A quick blurb from this morning's Early Morning Reid (from DB's Jim Reid), which confirms that the vast majority of investors expect deflation to pick up from here, and yields to drop further before (if) they rebound.
I’m at a big 2-day macro DB hosted conference at the moment with investors representing over 25 trillion of investable capital attending.
There were a few shows of hands through day one to gauge the mood and a couple of the interesting takeaways from me was that about 90% expected 10yr US yields to go to 1.70% next versus 2.30%, and around a similar percentage expected the Euro construct to look similar in 10 years time than it does today (in terms of countries in it) - so relatively sanguine about Italy. On the second question I was one of the 10%! The conference was held in beautiful 30 degree London sunshine but that seems to have been near Arctic like conditions compared to what was the hottest June day on record in mainland Europe.

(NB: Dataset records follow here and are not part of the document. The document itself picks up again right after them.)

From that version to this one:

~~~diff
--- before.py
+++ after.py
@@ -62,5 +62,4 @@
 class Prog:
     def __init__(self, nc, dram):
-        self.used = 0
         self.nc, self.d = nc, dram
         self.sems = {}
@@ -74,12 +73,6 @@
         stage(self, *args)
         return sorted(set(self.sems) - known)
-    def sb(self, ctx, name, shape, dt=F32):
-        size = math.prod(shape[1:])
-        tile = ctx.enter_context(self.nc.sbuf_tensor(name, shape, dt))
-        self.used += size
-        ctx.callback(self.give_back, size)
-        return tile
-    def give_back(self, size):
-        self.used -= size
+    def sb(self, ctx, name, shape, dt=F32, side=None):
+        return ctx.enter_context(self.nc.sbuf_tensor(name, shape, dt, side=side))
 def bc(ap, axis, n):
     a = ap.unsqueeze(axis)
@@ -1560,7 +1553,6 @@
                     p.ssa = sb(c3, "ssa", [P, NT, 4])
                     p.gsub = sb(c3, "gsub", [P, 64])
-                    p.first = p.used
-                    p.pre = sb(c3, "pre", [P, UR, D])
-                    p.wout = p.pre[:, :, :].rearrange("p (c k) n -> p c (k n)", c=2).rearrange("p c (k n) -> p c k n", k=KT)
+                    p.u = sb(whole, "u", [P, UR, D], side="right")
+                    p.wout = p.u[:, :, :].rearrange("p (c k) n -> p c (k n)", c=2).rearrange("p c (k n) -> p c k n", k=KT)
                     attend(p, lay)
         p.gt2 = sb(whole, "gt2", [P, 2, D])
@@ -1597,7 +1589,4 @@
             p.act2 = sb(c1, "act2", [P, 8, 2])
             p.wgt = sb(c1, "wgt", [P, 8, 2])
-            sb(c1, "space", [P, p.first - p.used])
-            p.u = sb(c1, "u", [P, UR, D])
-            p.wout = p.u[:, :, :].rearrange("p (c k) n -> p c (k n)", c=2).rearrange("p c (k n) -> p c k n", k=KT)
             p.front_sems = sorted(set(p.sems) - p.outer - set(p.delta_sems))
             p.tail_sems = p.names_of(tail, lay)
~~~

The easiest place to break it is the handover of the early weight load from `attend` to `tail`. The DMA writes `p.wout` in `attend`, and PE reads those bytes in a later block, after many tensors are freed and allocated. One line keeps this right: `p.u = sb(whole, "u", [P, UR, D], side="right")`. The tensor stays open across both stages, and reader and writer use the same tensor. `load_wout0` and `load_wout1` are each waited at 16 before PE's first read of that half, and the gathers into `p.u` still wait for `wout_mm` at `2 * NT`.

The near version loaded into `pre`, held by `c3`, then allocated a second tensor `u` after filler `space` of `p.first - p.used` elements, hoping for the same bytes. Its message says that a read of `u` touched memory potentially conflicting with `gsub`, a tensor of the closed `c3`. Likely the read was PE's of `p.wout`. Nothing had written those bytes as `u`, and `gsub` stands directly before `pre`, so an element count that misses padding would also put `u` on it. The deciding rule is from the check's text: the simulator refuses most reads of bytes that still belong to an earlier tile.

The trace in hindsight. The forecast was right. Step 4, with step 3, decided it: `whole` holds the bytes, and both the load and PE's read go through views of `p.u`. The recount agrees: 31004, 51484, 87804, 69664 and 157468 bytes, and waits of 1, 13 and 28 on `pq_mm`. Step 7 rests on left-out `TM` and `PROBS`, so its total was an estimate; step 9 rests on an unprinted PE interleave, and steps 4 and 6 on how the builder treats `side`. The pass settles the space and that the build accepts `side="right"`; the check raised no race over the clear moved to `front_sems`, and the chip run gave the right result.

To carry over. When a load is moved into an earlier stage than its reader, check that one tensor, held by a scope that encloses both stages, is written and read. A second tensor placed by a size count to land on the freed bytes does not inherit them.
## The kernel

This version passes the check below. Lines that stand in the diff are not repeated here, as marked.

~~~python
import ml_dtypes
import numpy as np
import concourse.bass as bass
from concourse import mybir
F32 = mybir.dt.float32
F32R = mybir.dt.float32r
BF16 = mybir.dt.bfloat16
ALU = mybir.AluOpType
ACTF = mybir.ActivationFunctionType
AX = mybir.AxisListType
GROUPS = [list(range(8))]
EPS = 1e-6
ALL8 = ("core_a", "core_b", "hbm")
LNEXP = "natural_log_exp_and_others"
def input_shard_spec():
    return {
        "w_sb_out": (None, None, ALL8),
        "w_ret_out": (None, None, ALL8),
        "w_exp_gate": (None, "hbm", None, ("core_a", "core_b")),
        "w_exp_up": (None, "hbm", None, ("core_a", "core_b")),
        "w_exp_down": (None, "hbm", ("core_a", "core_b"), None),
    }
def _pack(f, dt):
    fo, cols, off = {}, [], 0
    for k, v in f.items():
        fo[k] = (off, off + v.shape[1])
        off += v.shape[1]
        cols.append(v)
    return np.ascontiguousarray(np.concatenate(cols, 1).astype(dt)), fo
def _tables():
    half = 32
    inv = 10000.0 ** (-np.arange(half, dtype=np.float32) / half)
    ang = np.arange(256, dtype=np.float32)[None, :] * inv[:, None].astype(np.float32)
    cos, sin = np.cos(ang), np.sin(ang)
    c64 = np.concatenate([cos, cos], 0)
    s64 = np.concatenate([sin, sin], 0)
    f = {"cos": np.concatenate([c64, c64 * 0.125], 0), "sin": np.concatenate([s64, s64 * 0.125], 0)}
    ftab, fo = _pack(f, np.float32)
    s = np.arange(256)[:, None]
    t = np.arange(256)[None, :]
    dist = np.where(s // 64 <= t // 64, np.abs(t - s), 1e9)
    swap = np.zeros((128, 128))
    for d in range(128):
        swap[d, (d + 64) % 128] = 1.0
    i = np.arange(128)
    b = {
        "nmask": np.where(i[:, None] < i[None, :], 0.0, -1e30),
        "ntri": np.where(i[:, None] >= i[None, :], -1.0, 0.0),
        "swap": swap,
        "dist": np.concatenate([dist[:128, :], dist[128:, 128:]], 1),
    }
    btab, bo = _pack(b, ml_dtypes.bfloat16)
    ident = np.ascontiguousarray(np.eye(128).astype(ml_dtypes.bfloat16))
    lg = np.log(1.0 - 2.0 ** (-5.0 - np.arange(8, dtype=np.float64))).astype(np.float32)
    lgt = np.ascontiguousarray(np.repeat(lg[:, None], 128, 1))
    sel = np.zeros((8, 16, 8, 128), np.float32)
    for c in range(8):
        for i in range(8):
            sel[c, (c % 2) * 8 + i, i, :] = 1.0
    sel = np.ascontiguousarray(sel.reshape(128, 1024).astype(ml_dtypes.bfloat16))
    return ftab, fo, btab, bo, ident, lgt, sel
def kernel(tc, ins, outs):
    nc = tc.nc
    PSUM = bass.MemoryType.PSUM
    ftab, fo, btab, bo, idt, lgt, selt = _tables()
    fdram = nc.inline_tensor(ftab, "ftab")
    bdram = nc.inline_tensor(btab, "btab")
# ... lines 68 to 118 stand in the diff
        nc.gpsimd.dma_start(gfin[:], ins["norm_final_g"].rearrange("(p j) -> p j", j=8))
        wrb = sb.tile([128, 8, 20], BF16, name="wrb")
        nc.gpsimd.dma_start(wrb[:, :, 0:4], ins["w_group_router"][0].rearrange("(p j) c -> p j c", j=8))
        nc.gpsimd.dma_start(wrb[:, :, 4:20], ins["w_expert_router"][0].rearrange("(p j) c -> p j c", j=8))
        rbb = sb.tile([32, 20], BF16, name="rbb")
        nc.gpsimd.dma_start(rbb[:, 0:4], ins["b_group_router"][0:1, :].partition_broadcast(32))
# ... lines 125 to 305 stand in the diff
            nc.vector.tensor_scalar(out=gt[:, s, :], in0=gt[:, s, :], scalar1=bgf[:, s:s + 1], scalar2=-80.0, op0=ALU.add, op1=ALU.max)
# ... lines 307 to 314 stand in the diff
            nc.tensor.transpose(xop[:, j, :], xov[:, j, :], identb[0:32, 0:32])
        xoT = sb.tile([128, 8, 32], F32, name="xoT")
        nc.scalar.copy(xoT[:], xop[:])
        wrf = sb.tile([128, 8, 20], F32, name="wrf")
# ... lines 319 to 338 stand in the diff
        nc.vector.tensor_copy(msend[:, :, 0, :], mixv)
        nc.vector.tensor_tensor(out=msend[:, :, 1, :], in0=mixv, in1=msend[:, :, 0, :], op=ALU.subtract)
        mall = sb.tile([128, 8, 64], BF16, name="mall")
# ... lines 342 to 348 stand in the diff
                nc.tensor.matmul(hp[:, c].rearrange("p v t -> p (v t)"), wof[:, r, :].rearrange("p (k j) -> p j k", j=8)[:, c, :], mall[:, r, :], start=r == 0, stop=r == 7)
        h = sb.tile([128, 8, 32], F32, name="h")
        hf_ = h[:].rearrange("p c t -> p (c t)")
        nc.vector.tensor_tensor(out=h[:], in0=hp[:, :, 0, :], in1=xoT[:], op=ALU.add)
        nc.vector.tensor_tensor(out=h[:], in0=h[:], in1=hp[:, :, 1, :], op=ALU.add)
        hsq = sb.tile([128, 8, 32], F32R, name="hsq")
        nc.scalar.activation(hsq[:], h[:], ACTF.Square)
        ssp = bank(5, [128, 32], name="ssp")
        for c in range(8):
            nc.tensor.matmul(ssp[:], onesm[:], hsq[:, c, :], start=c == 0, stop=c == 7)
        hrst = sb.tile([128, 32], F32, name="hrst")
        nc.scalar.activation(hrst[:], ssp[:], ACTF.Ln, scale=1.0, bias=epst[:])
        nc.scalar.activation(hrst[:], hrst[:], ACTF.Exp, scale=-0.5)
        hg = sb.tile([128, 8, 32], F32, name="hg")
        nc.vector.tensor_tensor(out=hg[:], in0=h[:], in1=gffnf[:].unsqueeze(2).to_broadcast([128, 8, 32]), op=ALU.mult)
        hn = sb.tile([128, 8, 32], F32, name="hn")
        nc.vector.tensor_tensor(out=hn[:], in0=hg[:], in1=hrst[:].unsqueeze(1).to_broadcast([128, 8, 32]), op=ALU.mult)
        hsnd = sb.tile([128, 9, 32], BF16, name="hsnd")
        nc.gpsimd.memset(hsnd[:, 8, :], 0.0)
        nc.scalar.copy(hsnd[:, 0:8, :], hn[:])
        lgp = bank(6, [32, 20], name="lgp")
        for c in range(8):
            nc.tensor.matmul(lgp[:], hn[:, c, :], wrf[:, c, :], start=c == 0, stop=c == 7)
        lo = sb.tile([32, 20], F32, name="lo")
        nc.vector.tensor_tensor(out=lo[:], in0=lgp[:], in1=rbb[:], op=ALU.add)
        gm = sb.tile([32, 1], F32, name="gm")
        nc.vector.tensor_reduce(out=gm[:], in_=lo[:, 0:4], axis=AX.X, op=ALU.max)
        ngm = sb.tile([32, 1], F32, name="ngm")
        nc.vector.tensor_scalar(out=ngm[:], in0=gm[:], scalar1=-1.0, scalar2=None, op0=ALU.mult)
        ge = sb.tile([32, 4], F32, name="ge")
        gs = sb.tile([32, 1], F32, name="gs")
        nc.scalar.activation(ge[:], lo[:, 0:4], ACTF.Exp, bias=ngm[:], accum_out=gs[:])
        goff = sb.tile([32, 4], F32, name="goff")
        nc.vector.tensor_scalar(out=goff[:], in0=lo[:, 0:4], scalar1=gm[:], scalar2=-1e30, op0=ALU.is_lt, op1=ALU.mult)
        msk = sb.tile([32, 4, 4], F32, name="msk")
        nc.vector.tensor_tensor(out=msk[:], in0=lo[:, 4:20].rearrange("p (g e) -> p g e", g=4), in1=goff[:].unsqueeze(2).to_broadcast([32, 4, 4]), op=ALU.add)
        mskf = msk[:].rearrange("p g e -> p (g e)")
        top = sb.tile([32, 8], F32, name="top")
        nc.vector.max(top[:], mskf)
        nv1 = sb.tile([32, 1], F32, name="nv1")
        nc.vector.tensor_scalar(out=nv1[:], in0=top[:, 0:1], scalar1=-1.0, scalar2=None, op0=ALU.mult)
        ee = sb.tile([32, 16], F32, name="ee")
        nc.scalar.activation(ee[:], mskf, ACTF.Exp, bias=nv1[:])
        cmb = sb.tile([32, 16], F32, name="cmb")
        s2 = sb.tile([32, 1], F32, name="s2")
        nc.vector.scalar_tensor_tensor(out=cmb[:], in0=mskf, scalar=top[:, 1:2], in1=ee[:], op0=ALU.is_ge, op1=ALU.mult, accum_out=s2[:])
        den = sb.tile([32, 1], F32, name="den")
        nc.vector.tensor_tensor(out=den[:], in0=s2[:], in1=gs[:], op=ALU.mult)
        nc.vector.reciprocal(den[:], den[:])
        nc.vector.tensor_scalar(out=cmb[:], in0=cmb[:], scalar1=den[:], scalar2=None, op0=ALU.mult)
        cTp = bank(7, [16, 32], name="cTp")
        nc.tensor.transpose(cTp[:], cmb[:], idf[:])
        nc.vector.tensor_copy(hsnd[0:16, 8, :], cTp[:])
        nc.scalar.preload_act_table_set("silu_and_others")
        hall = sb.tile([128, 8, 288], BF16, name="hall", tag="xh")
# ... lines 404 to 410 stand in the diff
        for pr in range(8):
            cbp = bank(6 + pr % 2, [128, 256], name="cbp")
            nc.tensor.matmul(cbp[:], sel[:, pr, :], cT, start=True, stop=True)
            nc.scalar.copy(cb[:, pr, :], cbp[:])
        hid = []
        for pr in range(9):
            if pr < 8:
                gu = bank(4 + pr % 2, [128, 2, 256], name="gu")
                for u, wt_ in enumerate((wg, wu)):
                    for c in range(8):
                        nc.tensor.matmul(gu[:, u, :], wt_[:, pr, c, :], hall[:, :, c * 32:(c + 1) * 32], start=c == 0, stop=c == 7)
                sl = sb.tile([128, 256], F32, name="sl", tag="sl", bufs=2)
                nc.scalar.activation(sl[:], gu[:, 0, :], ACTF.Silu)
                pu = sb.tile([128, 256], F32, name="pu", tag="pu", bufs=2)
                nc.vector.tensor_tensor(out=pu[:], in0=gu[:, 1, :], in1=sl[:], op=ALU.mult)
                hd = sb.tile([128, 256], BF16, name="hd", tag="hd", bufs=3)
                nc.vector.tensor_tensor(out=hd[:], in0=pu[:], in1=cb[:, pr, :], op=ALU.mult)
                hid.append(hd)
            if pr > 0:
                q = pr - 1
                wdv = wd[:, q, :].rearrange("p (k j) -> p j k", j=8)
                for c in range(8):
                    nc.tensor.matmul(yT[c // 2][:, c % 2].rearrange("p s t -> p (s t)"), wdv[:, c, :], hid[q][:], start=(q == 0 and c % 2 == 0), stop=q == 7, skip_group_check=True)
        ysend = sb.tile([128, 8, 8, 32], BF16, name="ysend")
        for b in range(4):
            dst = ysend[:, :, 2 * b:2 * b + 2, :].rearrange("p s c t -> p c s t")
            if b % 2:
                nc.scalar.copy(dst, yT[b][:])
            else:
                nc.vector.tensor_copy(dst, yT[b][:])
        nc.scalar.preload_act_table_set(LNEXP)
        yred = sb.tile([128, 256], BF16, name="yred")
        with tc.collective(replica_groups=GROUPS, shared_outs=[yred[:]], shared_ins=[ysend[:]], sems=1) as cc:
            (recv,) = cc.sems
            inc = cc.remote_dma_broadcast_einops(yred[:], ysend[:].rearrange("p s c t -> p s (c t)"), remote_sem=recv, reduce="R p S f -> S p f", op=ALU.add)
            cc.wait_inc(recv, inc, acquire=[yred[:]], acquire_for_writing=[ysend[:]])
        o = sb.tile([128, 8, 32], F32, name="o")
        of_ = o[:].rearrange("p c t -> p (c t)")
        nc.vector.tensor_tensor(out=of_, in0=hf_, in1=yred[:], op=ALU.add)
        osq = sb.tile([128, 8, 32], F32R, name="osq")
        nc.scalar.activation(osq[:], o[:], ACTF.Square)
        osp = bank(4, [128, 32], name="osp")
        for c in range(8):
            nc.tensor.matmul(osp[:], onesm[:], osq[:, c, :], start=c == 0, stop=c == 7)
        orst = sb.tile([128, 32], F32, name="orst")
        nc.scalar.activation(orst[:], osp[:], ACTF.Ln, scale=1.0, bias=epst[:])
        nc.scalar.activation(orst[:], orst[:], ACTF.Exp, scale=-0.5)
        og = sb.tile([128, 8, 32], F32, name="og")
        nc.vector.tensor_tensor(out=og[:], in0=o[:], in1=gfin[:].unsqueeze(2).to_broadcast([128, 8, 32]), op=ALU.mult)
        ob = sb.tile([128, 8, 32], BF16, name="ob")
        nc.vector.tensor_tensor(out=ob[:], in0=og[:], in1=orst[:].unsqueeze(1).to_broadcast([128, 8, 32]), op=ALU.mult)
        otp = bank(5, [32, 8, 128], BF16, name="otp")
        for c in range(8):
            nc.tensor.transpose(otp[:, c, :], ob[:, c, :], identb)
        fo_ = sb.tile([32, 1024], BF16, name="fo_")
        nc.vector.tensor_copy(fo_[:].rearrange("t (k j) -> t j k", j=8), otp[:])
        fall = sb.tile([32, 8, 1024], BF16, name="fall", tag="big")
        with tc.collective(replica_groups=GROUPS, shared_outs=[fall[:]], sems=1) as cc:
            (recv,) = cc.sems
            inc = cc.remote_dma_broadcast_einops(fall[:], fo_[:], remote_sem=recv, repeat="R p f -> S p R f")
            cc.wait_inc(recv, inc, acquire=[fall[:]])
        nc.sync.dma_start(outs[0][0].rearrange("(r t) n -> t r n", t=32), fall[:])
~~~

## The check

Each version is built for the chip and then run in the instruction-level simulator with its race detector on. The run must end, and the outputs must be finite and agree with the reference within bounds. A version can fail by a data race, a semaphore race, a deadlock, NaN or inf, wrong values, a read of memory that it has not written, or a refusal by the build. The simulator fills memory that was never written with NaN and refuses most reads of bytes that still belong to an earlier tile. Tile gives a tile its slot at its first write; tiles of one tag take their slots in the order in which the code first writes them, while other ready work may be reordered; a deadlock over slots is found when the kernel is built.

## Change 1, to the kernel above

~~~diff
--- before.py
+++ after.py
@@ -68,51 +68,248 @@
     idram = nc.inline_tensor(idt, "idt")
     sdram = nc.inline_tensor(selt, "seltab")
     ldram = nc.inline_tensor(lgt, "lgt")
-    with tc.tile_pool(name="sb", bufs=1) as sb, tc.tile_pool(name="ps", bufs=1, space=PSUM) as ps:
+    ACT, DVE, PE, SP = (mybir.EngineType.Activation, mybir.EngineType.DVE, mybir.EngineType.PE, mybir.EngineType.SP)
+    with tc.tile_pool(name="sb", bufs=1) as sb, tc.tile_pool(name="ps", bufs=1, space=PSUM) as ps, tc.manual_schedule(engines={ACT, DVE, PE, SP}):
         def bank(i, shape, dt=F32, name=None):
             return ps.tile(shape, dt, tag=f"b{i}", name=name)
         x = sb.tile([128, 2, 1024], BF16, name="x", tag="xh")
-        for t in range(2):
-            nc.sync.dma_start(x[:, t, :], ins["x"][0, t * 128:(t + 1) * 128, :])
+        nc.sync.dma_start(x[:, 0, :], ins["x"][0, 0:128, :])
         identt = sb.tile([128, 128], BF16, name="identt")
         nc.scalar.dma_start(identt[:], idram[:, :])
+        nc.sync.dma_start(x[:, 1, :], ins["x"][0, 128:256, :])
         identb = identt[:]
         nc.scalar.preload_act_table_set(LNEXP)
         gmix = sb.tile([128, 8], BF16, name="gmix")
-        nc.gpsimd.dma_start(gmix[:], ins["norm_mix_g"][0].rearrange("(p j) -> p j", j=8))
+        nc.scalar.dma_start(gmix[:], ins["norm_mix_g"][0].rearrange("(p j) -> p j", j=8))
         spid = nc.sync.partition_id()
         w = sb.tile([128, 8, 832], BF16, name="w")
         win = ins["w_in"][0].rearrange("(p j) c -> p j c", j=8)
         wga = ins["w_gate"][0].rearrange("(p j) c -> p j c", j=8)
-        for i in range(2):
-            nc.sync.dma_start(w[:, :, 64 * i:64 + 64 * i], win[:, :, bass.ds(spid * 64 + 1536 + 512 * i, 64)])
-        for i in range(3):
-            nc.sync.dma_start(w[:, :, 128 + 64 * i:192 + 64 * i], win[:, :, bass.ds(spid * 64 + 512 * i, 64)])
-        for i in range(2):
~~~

This should probably not come as a surprise because as the last BofA Fund Manager Survey found, a near-record, or 32%, of FMS investors expect short-term interest rates to fall over the next 12-months, and just 10% expect long-term interest rates to rise vs. 89% expecting higher short-term yields & 63% expecting higher long-term yields respectively as recently as Nov'18.
The reason: a record number of investors think the recession is imminent as an all time high 87% of investors say the global economy is late cycle.
Everyone knows what follows the "late cycle."